→ Provided records
----------------------------------------
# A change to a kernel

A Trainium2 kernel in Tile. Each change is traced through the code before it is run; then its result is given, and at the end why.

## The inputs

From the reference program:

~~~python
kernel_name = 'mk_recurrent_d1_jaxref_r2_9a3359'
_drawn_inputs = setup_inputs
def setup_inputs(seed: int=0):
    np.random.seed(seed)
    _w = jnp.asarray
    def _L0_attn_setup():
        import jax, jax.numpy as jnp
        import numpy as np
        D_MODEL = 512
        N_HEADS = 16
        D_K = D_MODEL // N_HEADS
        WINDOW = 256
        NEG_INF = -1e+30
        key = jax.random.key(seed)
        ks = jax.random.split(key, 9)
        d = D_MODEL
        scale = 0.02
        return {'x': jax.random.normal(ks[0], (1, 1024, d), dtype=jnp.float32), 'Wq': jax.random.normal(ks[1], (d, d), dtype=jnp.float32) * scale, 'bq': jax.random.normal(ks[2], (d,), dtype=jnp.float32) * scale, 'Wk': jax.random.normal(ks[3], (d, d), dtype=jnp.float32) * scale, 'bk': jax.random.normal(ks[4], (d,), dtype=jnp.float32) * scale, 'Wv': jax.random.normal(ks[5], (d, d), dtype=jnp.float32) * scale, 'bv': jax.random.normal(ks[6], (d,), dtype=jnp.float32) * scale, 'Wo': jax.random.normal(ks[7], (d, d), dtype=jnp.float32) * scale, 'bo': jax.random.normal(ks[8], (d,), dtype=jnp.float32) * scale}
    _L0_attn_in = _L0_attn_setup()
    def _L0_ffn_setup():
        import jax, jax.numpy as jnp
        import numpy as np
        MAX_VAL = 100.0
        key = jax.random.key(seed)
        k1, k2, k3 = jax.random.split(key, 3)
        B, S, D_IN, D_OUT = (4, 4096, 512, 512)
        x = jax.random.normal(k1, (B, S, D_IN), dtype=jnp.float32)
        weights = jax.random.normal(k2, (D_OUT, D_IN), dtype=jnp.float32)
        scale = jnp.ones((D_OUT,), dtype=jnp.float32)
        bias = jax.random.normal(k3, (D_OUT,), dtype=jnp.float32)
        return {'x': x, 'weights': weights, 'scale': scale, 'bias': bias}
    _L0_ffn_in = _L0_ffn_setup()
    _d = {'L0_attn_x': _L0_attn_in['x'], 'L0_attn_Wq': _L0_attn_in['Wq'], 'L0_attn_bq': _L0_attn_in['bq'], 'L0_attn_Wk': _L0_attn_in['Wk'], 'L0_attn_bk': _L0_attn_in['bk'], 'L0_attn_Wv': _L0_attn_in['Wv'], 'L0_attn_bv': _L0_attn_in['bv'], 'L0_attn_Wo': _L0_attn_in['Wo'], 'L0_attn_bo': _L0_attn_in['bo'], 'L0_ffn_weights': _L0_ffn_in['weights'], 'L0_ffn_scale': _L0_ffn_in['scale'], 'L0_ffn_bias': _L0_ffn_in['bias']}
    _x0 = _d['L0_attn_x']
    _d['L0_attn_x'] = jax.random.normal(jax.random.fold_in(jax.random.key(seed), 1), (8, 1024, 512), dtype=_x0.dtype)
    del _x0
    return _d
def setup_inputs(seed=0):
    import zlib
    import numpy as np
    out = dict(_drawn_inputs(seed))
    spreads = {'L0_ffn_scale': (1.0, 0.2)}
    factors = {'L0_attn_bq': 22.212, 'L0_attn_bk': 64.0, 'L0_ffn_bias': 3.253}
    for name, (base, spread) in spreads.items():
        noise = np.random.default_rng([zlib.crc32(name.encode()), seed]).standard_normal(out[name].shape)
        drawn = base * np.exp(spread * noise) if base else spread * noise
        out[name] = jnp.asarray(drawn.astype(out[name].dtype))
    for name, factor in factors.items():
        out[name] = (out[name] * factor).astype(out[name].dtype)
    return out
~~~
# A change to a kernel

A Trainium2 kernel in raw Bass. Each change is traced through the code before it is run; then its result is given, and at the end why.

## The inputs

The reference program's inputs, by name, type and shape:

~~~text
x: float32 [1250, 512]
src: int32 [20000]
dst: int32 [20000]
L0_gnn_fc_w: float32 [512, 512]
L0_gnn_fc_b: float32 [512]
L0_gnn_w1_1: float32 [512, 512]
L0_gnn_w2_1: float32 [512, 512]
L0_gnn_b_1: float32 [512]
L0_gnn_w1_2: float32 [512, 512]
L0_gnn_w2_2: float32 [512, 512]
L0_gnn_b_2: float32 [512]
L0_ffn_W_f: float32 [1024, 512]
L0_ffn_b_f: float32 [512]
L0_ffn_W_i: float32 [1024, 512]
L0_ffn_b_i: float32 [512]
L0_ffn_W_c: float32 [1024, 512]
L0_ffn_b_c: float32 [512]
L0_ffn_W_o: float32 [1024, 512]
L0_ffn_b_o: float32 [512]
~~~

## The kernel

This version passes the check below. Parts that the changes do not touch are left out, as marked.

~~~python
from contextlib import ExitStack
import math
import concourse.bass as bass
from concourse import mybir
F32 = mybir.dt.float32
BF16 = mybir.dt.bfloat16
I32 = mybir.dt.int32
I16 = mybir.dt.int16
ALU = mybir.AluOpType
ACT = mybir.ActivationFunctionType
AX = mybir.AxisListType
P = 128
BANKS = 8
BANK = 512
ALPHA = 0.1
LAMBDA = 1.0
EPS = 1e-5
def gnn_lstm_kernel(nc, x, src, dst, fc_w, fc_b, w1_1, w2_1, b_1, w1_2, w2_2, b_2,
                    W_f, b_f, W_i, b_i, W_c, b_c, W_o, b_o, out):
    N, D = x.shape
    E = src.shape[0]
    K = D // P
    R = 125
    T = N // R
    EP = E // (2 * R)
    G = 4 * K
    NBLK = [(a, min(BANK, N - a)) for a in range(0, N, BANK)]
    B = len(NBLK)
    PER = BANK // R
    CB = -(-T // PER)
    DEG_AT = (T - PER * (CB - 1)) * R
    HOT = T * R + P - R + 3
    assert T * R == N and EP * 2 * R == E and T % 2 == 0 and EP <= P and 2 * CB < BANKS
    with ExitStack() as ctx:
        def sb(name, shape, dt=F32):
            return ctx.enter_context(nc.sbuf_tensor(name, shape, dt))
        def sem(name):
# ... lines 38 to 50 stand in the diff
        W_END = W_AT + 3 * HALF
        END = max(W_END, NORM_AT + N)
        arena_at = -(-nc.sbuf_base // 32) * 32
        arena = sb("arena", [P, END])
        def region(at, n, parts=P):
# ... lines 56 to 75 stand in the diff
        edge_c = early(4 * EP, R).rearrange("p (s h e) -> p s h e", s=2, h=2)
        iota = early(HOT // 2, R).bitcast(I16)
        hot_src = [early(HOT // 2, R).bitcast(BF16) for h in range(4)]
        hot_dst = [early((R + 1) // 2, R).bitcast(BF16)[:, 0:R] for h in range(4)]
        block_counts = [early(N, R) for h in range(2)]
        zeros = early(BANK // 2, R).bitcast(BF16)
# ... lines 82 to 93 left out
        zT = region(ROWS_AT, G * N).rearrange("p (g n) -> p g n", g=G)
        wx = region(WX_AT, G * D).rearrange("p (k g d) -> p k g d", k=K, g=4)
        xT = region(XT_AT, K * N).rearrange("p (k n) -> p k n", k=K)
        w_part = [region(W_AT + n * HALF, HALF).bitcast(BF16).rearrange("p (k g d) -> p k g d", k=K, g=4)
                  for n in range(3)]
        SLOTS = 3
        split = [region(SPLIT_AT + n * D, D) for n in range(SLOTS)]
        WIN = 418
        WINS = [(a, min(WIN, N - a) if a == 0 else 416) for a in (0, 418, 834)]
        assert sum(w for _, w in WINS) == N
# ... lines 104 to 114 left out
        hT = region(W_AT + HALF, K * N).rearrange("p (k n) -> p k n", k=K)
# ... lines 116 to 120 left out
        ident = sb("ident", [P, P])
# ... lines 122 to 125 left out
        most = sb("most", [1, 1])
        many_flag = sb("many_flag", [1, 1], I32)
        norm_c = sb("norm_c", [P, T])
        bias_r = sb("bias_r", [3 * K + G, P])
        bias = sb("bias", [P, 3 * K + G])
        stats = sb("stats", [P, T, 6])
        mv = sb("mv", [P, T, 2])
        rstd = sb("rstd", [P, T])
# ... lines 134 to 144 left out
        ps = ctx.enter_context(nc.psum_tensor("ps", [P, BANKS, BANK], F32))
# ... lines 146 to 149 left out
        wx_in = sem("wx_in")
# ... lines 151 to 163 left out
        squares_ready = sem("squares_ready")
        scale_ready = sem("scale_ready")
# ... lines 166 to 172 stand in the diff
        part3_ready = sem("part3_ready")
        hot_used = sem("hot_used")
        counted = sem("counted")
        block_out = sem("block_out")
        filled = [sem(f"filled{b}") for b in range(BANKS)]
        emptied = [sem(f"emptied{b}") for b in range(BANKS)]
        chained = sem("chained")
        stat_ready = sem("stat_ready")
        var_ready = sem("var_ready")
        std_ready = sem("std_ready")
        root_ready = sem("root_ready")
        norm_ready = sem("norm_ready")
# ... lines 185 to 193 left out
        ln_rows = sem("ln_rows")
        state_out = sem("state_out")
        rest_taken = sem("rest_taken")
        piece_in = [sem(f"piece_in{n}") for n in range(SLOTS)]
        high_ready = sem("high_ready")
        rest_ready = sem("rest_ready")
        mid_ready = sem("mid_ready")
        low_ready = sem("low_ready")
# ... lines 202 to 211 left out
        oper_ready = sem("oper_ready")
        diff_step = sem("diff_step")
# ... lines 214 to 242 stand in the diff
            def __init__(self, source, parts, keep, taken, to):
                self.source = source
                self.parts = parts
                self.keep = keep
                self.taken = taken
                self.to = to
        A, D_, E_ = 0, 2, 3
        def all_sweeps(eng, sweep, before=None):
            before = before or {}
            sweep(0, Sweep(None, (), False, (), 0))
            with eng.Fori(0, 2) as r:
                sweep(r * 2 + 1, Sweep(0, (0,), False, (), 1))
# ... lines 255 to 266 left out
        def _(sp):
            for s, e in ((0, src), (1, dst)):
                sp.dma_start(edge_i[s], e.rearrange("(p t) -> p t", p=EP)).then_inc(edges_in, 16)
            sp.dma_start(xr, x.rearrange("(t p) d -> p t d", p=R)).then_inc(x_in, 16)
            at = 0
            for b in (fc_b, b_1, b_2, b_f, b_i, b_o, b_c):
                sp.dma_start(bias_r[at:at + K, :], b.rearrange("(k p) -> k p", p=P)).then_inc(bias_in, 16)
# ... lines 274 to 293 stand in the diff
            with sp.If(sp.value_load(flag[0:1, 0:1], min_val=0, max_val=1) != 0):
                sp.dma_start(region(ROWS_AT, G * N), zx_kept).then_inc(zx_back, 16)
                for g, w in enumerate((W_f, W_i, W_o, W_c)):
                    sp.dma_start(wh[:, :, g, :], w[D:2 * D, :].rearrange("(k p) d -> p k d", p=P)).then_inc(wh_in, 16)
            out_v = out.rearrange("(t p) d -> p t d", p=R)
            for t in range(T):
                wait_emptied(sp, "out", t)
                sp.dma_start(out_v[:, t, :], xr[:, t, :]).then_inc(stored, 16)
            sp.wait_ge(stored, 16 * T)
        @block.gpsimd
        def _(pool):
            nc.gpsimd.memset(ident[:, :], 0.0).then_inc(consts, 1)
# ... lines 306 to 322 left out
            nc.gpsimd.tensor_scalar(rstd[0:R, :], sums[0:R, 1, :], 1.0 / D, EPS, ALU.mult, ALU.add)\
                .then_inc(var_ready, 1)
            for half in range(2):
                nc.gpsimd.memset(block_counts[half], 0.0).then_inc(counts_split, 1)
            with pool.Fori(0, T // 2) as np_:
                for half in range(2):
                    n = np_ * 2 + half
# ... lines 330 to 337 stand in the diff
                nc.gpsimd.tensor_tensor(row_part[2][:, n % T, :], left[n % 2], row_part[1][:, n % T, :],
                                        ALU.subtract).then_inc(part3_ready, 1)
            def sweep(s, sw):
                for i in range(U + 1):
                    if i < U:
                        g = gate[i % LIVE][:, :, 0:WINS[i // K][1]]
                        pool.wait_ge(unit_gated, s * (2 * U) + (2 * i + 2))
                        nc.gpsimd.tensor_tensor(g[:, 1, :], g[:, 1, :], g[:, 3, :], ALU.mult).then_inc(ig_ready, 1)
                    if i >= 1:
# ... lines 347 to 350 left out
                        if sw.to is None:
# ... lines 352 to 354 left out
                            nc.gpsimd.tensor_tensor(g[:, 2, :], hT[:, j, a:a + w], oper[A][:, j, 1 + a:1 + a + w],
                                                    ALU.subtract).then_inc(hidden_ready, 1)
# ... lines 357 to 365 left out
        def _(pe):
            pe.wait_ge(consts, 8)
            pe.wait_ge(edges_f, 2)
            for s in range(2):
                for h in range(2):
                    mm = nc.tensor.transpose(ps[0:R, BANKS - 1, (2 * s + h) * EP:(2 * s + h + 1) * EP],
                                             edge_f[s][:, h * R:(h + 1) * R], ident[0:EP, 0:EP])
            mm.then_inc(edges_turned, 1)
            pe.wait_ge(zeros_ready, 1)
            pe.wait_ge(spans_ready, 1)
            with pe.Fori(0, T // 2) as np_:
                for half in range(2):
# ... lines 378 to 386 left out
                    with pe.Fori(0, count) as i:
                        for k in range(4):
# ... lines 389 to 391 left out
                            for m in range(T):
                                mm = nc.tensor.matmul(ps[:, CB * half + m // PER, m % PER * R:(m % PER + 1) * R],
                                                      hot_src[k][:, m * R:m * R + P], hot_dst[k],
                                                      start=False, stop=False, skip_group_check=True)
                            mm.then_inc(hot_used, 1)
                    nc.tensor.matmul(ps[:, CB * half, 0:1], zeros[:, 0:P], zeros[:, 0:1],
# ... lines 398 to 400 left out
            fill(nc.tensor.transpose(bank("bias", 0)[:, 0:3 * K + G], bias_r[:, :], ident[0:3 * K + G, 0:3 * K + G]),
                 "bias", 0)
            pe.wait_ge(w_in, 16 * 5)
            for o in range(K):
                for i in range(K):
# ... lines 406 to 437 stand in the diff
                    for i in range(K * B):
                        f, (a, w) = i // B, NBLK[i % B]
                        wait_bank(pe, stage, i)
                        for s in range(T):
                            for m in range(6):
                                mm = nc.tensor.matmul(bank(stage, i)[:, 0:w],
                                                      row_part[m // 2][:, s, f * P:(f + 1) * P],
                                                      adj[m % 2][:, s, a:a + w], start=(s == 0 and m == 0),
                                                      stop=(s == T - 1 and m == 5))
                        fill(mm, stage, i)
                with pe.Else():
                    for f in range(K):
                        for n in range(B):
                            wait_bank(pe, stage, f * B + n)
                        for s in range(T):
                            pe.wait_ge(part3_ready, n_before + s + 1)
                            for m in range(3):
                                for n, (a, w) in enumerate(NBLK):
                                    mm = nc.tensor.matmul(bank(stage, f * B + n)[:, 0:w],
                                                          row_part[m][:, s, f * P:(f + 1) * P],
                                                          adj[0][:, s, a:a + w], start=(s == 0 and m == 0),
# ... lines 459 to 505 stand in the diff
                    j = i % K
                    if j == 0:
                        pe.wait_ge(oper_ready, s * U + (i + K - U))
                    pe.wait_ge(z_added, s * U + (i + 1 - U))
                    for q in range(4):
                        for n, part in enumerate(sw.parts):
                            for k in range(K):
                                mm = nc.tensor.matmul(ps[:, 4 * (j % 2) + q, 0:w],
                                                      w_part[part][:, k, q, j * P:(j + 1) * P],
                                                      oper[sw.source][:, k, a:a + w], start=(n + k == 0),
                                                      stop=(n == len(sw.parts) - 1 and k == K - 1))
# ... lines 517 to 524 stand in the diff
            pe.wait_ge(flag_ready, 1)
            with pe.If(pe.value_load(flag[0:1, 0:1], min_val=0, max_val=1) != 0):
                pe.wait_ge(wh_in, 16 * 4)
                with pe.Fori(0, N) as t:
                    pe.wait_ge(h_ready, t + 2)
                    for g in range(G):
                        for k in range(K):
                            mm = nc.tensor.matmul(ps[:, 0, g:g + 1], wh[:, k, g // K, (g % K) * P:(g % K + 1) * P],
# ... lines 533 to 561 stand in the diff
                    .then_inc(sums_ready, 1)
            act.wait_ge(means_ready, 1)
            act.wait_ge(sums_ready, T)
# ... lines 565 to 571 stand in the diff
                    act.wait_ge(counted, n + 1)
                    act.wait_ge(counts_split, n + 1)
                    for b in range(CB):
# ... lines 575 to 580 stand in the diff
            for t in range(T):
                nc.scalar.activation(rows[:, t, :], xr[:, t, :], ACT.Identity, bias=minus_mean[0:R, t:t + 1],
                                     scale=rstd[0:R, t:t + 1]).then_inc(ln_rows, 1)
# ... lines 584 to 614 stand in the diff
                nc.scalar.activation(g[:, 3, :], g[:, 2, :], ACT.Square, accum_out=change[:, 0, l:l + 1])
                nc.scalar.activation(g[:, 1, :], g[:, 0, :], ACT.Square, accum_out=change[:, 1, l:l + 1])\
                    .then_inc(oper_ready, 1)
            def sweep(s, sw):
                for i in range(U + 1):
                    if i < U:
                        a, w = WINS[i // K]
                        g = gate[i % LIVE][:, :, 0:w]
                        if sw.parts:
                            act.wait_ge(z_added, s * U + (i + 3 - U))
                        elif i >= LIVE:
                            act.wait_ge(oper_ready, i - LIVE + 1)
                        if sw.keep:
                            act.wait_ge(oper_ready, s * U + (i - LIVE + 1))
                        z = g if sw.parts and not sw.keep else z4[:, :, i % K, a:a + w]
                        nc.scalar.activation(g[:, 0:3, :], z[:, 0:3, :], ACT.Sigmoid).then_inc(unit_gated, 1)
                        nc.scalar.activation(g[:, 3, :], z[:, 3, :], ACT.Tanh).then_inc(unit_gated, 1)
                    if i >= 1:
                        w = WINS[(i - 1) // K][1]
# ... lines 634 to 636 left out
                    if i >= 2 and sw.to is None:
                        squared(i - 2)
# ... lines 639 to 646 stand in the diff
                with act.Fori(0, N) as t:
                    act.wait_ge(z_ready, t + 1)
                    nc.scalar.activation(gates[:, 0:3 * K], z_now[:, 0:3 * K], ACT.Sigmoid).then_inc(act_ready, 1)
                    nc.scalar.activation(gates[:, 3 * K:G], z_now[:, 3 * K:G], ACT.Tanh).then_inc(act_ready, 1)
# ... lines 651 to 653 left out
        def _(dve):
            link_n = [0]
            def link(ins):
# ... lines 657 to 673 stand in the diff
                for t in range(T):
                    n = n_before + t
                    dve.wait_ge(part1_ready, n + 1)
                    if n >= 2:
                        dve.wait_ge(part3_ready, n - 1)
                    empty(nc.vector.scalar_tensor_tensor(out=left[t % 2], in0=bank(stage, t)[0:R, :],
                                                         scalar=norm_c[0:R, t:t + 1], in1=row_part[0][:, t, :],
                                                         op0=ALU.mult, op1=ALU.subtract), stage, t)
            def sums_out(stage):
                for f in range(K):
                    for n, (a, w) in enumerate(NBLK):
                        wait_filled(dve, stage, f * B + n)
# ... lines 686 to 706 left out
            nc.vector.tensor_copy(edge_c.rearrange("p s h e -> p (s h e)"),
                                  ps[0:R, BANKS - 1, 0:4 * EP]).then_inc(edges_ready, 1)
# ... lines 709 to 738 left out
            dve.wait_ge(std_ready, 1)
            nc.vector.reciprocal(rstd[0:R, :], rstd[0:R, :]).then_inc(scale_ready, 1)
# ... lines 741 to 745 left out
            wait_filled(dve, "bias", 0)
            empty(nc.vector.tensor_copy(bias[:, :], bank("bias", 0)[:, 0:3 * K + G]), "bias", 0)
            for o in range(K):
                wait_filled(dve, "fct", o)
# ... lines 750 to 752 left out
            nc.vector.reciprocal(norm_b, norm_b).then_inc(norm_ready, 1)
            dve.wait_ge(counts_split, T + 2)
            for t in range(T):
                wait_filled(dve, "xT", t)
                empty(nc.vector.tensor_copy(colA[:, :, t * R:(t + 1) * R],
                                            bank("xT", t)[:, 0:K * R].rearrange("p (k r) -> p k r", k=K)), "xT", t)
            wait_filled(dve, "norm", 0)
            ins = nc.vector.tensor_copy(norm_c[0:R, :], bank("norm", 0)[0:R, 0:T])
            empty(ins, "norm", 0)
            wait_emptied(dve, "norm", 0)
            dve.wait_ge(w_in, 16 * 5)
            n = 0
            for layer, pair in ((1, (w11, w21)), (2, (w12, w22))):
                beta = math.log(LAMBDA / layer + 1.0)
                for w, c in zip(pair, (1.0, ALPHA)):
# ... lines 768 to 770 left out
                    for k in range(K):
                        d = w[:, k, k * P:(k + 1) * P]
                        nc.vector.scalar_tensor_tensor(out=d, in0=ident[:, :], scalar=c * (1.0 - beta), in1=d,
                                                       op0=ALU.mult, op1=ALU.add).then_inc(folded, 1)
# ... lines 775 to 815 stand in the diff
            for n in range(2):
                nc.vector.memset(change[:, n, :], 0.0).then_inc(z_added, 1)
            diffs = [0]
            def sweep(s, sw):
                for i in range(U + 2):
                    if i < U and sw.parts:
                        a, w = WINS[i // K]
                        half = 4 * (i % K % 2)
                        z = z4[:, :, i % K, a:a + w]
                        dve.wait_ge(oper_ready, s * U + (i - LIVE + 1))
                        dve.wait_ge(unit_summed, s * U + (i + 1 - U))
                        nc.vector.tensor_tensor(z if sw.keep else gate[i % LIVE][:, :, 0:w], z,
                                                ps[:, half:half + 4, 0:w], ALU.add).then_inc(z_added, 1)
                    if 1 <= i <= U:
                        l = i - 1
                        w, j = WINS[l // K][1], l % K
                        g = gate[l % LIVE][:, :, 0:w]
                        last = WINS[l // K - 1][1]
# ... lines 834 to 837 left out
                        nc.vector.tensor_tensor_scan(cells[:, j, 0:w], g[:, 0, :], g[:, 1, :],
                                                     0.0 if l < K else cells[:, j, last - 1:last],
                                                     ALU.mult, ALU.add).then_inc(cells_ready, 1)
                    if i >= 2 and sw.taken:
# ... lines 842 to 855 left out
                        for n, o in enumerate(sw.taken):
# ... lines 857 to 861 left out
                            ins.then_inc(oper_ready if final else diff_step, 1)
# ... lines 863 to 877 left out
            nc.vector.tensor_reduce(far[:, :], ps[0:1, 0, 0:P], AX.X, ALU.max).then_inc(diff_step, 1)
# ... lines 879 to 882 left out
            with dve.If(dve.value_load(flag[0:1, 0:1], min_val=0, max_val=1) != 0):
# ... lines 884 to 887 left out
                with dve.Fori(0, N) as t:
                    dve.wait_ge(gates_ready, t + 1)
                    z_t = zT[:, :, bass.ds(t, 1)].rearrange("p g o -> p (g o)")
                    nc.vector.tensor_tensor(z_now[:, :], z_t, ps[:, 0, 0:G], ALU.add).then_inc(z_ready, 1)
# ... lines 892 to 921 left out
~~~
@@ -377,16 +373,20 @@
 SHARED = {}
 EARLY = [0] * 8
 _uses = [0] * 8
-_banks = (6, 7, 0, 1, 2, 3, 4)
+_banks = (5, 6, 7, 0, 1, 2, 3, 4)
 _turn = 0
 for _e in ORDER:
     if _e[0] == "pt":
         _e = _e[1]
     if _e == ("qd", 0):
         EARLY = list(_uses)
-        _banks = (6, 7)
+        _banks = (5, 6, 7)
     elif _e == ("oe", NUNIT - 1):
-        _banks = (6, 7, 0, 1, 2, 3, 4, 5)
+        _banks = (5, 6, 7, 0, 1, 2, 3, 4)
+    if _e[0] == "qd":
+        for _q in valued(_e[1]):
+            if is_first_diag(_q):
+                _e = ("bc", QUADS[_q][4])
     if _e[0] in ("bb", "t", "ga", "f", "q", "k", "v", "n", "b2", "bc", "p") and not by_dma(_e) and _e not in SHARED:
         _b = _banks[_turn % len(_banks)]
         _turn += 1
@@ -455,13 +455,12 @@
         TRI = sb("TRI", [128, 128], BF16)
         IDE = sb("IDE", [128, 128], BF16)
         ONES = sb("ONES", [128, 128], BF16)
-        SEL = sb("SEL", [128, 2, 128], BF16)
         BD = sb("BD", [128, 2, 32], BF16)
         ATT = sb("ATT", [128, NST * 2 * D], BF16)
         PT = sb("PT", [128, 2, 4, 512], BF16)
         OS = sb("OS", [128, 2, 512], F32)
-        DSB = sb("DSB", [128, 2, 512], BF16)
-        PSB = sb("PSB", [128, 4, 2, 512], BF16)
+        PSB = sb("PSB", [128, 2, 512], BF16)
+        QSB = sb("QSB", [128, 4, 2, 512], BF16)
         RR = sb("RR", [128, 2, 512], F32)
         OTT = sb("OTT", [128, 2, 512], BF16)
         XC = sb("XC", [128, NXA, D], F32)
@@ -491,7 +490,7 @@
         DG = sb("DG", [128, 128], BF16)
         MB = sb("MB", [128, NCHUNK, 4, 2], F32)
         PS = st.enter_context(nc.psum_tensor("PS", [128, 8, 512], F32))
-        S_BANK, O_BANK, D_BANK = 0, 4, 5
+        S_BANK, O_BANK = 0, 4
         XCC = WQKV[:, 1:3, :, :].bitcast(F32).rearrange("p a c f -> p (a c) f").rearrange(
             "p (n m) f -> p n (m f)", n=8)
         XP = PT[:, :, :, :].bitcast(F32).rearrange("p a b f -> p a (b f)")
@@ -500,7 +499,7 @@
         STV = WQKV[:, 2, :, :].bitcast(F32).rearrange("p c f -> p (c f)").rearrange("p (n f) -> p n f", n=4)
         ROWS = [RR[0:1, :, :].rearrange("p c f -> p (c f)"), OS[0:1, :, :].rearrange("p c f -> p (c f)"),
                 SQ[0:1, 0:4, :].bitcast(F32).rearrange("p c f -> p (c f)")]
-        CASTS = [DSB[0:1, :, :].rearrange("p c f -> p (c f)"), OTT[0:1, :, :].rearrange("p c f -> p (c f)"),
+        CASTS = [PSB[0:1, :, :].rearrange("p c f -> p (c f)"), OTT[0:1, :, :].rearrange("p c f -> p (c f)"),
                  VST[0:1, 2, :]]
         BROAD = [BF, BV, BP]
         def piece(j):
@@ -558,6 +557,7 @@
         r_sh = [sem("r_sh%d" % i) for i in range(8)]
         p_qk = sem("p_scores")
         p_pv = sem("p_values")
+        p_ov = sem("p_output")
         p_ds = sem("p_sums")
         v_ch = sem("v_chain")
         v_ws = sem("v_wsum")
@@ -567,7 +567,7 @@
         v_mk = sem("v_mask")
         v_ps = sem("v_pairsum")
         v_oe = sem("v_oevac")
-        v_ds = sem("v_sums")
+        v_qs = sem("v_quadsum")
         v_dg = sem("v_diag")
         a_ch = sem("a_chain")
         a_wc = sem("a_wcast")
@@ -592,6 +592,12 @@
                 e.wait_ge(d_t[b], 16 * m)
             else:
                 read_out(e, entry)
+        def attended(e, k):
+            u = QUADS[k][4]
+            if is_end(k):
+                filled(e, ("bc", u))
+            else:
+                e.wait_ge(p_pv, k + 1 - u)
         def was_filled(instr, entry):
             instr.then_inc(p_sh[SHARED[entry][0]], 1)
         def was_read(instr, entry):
----------------------------------------
→ Work request
Take exactly the lines from the one containing "4, 512], BF16)" through the one containing "4, 2], F32)" in the data above, and output them with nothing added.

→ Exercise answer
         PT = sb("PT", [128, 2, 4, 512], BF16)
         OS = sb("OS", [128, 2, 512], F32)
-        DSB = sb("DSB", [128, 2, 512], BF16)
-        PSB = sb("PSB", [128, 4, 2, 512], BF16)
+        PSB = sb("PSB", [128, 2, 512], BF16)
+        QSB = sb("QSB", [128, 4, 2, 512], BF16)
         RR = sb("RR", [128, 2, 512], F32)
         OTT = sb("OTT", [128, 2, 512], BF16)
         XC = sb("XC", [128, NXA, D], F32)
@@ -491,7 +490,7 @@
         DG = sb("DG", [128, 128], BF16)
         MB = sb("MB", [128, NCHUNK, 4, 2], F32)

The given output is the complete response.